Growing plants in containers can be tricky. With limited space the key
is to plant most efficiently putting plants in the smallest container
possible so as to not waste space and allow for more plants. This is
rather difficult since plant tags do not contain information on the size
of the root ball or a recommendation for a minimum sized pot. Therefore
you can only experiment and learn from other's experiences.
For example, the container size for growing tomatoes is a big issue.

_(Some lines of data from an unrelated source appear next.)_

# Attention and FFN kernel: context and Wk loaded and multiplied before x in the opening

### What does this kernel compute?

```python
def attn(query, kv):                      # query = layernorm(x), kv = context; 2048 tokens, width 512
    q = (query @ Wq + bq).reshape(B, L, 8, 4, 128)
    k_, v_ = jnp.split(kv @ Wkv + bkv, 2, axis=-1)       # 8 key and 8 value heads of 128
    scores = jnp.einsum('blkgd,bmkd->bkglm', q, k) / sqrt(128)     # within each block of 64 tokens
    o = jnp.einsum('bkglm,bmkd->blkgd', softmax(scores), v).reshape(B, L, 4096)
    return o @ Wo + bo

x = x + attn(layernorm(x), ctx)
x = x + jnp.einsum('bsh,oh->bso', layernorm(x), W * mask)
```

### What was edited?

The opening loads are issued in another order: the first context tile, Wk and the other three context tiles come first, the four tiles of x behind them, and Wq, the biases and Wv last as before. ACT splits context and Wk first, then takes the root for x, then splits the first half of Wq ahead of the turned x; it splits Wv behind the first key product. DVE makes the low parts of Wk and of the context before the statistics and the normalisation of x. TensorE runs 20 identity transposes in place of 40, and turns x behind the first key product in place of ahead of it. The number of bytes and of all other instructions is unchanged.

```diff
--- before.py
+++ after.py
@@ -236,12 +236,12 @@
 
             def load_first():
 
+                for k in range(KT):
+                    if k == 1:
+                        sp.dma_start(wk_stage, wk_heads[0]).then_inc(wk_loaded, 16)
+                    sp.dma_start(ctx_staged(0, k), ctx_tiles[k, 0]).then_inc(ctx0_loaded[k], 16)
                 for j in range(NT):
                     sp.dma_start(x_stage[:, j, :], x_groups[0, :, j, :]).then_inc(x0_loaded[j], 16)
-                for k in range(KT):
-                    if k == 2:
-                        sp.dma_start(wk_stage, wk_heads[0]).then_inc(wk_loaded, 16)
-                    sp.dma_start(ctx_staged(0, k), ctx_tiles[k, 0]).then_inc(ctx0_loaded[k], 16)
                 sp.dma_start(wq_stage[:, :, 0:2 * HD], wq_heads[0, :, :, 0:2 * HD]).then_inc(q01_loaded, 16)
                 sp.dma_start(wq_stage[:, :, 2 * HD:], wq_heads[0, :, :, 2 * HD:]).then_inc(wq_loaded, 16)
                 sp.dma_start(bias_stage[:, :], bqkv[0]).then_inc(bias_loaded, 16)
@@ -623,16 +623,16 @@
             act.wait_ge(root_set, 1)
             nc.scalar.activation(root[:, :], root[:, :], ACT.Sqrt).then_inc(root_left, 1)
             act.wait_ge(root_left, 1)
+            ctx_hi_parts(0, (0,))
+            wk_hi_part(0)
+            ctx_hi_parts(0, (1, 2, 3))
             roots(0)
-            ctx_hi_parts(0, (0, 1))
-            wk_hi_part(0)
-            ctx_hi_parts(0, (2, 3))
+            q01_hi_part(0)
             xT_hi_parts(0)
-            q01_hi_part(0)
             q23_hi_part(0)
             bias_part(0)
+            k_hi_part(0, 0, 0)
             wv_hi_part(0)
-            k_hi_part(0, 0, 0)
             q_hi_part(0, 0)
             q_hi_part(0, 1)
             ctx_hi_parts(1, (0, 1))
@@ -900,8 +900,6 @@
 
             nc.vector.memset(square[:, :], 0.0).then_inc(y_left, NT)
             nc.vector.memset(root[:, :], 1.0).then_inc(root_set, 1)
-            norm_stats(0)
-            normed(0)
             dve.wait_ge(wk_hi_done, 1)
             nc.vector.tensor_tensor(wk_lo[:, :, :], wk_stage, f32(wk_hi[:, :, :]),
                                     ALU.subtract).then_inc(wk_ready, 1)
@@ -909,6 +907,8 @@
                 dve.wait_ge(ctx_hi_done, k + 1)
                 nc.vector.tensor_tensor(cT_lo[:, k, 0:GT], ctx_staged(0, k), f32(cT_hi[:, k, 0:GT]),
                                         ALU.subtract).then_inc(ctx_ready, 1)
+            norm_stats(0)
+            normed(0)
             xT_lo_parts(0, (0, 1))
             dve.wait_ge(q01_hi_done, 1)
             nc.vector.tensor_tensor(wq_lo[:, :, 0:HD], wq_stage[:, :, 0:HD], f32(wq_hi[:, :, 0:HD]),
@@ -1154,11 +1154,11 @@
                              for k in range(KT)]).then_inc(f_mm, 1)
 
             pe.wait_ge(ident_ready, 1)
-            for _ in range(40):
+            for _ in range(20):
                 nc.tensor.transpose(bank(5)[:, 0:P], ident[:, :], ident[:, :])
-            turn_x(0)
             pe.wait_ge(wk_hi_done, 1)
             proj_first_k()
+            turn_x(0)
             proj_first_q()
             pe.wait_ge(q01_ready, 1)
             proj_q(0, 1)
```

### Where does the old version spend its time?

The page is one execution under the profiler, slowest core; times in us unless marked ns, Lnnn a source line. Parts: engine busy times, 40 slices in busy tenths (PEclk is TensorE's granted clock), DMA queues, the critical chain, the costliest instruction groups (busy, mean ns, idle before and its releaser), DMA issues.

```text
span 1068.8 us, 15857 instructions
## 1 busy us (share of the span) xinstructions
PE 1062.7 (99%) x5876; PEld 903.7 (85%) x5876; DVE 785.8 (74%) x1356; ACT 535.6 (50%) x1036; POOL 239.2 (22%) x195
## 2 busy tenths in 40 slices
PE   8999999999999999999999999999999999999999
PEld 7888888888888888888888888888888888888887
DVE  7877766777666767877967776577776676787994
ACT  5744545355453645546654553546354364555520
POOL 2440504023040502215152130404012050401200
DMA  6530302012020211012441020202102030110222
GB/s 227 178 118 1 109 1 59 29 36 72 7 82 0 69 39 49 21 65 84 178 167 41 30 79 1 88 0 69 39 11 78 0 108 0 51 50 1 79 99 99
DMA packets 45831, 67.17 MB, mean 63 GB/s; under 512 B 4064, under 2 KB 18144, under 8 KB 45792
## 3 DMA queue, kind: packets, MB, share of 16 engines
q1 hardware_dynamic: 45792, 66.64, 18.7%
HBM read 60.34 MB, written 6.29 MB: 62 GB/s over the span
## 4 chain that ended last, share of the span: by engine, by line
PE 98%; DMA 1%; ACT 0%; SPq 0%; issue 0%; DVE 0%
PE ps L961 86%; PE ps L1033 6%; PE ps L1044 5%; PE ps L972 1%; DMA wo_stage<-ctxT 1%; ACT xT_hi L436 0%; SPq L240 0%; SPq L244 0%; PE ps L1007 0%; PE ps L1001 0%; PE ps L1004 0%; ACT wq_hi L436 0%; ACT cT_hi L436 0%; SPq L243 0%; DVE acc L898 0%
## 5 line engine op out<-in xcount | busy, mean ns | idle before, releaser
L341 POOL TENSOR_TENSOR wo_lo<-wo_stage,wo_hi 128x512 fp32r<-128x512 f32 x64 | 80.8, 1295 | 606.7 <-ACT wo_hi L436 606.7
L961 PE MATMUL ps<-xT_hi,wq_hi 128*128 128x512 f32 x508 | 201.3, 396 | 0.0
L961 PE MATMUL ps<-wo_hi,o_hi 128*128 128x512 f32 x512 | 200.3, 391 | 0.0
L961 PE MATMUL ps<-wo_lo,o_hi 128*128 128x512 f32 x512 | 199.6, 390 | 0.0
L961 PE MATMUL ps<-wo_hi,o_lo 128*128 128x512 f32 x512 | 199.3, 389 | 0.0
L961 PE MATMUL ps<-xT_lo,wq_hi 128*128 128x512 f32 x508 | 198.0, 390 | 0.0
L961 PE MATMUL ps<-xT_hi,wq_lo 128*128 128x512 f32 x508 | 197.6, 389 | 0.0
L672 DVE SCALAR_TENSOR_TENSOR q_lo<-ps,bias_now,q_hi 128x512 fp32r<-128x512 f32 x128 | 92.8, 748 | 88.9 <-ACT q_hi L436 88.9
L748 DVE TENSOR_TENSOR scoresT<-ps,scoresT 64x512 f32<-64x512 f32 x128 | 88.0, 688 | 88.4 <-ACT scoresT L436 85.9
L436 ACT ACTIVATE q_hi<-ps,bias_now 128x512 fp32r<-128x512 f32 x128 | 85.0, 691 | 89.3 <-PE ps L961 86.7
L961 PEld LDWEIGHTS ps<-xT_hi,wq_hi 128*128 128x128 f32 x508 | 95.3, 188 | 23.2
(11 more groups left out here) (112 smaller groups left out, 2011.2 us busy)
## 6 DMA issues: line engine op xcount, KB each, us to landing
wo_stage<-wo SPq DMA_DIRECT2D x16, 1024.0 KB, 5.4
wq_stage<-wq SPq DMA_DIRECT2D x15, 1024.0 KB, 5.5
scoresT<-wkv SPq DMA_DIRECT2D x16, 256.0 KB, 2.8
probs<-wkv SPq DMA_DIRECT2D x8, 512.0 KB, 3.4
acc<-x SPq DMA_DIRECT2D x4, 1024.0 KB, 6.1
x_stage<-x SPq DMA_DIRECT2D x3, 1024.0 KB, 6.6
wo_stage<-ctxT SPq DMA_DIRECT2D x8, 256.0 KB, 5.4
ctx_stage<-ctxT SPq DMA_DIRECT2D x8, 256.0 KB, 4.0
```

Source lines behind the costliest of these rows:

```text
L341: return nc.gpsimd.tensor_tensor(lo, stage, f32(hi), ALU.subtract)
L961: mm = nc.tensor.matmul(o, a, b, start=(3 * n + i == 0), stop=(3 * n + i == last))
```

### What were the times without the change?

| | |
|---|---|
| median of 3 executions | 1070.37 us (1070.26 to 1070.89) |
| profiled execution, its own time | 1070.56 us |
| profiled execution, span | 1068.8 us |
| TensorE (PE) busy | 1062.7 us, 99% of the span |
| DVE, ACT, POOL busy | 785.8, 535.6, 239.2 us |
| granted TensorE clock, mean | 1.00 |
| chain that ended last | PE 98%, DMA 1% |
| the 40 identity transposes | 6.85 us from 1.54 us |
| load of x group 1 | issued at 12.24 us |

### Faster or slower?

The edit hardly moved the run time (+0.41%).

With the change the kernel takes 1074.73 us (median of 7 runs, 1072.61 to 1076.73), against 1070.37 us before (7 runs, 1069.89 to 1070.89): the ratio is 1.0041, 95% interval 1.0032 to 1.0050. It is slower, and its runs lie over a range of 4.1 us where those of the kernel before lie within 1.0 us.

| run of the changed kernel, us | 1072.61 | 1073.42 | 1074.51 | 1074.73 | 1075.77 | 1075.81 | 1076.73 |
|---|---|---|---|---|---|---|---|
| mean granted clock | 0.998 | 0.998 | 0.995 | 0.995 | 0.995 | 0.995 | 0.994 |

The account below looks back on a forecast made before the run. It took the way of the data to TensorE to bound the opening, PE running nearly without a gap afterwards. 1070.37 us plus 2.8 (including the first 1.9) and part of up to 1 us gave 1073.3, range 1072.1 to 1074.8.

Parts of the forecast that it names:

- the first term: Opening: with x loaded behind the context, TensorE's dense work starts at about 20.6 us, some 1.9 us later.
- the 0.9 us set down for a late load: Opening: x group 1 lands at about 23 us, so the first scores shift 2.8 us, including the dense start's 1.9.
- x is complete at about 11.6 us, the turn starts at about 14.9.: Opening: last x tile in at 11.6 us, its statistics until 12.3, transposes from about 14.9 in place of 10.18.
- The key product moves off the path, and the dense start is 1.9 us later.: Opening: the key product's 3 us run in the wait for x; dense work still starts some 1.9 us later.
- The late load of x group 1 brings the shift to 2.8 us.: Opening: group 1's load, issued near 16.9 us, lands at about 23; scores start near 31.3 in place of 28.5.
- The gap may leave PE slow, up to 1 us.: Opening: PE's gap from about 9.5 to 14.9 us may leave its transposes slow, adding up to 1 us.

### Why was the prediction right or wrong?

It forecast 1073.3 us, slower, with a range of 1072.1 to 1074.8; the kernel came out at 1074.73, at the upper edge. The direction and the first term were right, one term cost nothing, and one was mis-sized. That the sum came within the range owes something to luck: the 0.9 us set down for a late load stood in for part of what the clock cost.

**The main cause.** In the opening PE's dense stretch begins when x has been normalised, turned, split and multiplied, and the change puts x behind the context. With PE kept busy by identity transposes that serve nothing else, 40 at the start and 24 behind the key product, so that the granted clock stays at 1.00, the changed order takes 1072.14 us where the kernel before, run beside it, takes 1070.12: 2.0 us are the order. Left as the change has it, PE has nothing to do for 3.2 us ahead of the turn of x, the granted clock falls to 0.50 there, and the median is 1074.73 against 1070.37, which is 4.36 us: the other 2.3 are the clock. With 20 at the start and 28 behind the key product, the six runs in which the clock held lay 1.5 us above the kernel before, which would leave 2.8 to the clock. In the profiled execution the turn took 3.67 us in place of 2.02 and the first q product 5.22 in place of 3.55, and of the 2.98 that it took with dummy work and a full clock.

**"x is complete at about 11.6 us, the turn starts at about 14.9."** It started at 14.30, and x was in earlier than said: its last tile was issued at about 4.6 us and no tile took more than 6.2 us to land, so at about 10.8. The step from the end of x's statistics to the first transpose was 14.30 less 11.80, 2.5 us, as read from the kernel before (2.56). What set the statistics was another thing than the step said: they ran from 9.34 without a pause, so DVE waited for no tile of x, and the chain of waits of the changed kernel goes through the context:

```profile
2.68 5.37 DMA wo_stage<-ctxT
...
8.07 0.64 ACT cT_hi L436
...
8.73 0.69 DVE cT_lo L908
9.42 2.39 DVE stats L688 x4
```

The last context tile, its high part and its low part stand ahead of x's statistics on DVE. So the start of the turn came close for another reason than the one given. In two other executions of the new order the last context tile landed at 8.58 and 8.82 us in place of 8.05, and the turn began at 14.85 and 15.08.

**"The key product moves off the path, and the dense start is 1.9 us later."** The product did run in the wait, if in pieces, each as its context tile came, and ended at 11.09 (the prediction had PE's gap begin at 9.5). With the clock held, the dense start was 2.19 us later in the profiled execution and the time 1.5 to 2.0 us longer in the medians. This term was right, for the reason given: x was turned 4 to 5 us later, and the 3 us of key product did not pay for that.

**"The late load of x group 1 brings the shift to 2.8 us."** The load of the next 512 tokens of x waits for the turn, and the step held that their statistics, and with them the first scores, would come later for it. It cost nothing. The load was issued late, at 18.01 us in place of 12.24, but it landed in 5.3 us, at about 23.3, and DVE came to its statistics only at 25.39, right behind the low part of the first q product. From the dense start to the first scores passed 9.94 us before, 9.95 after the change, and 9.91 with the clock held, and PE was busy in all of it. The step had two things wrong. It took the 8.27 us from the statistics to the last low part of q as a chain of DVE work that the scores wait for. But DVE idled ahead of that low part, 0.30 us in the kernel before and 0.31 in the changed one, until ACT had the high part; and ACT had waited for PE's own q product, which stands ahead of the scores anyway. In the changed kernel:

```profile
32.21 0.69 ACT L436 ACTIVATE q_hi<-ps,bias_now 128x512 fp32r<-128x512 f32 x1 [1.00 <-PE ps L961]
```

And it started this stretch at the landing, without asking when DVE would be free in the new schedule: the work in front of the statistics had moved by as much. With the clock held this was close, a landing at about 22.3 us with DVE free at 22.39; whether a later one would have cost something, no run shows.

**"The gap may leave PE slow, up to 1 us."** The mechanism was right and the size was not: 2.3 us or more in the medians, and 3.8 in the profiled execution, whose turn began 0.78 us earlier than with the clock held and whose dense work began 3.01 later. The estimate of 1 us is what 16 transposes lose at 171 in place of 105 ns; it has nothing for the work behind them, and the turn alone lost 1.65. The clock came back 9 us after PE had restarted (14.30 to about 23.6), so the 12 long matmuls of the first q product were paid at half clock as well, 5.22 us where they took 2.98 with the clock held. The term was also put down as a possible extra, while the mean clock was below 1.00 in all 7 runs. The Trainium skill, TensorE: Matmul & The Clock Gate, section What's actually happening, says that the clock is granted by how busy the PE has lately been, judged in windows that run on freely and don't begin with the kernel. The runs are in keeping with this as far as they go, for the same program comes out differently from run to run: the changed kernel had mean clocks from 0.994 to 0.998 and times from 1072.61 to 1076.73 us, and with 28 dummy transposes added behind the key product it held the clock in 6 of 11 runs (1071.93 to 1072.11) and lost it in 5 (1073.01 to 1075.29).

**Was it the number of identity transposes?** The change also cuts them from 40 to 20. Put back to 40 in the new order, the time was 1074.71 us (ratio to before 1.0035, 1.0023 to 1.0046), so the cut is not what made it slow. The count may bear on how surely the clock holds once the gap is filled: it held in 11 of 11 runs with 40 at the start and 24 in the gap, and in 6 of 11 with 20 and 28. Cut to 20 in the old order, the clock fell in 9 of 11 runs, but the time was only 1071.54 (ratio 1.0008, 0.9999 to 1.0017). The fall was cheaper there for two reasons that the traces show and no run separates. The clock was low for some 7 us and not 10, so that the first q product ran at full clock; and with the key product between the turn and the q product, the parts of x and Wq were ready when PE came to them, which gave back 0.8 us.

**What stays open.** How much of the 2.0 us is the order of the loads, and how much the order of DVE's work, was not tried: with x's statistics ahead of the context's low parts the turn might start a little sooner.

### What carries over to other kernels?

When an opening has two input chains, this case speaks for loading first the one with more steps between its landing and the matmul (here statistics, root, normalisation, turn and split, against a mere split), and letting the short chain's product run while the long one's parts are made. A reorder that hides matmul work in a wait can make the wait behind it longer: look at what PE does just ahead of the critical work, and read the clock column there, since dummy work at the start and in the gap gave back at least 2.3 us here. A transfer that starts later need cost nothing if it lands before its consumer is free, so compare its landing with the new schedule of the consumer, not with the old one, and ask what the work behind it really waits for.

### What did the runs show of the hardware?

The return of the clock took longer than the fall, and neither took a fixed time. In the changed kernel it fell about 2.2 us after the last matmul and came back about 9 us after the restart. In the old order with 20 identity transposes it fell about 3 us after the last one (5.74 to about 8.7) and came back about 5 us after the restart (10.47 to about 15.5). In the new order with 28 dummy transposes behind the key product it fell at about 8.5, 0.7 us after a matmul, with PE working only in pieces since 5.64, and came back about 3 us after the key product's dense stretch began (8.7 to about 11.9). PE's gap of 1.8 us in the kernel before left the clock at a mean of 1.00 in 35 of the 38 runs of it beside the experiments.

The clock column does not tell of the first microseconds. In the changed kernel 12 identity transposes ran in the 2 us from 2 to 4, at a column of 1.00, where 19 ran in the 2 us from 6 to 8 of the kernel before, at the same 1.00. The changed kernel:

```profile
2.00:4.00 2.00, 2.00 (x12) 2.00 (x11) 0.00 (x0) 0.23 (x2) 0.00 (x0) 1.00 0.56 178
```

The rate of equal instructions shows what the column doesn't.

Many people claim to have success in 5 gallon buckets or less but that
depends upon the type of tomato grown. My neighbor has a patio breed of
tomato on her balcony in a very small little pot (8" wide) and it has
grown very nice round tomatoes (but not very many). Plants like hot
peppers seem to thrive in 5 gallon buckets and over the years I have
learned to use them exclusively. You can get away with even smaller
containers for herbs like basil and parsley. Perennial herbs like
chives, sage, and oregano can start in smaller containers but if you
keep them alive for a couple of years you'll need to promote them to
larger containers if you want them to get bigger or you can split them
into several containers. If you don't just keep them as is.
I'm no expert at planting seeds in pots but when I do I tend to forget
the rules and in a say 8" pot, place 5 or 6 seeds equidistance from each
other in the soil. When they start to grow then separate into bigger
pots or let them grow as a clump of flowers. Many plants are easy to
transplant this way. The key is to start small and promote the plants
to bigger pots when necessary.
As for morning glories, this year I experimented with one in a very
small 6" pot, 5" deep. Since I grow a lot of morning glories in
containers my goal was to understand its root system better to see if I
can optimize my system next year. Eventually the root ball filled the
entire pot and started growing out the bottom. I then made a
rudimentary hydroponics system using the plastic cover of a 50 CD-R
spindle. The pot fit perfectly in the plastic cover leaving a few more
inches at the bottom which then filled with water for the roots to grow
in. Over the last month or so the roots have almost completely filled
that area too and the plant has grown more than 10' high producing a lot
of flowers in a relatively tiny little area. You might be able to get
away with something like this on a balcony although you do need
somewhere for the MGs to climb.
thank you so much for taking the time to reply, this helped me alot! :)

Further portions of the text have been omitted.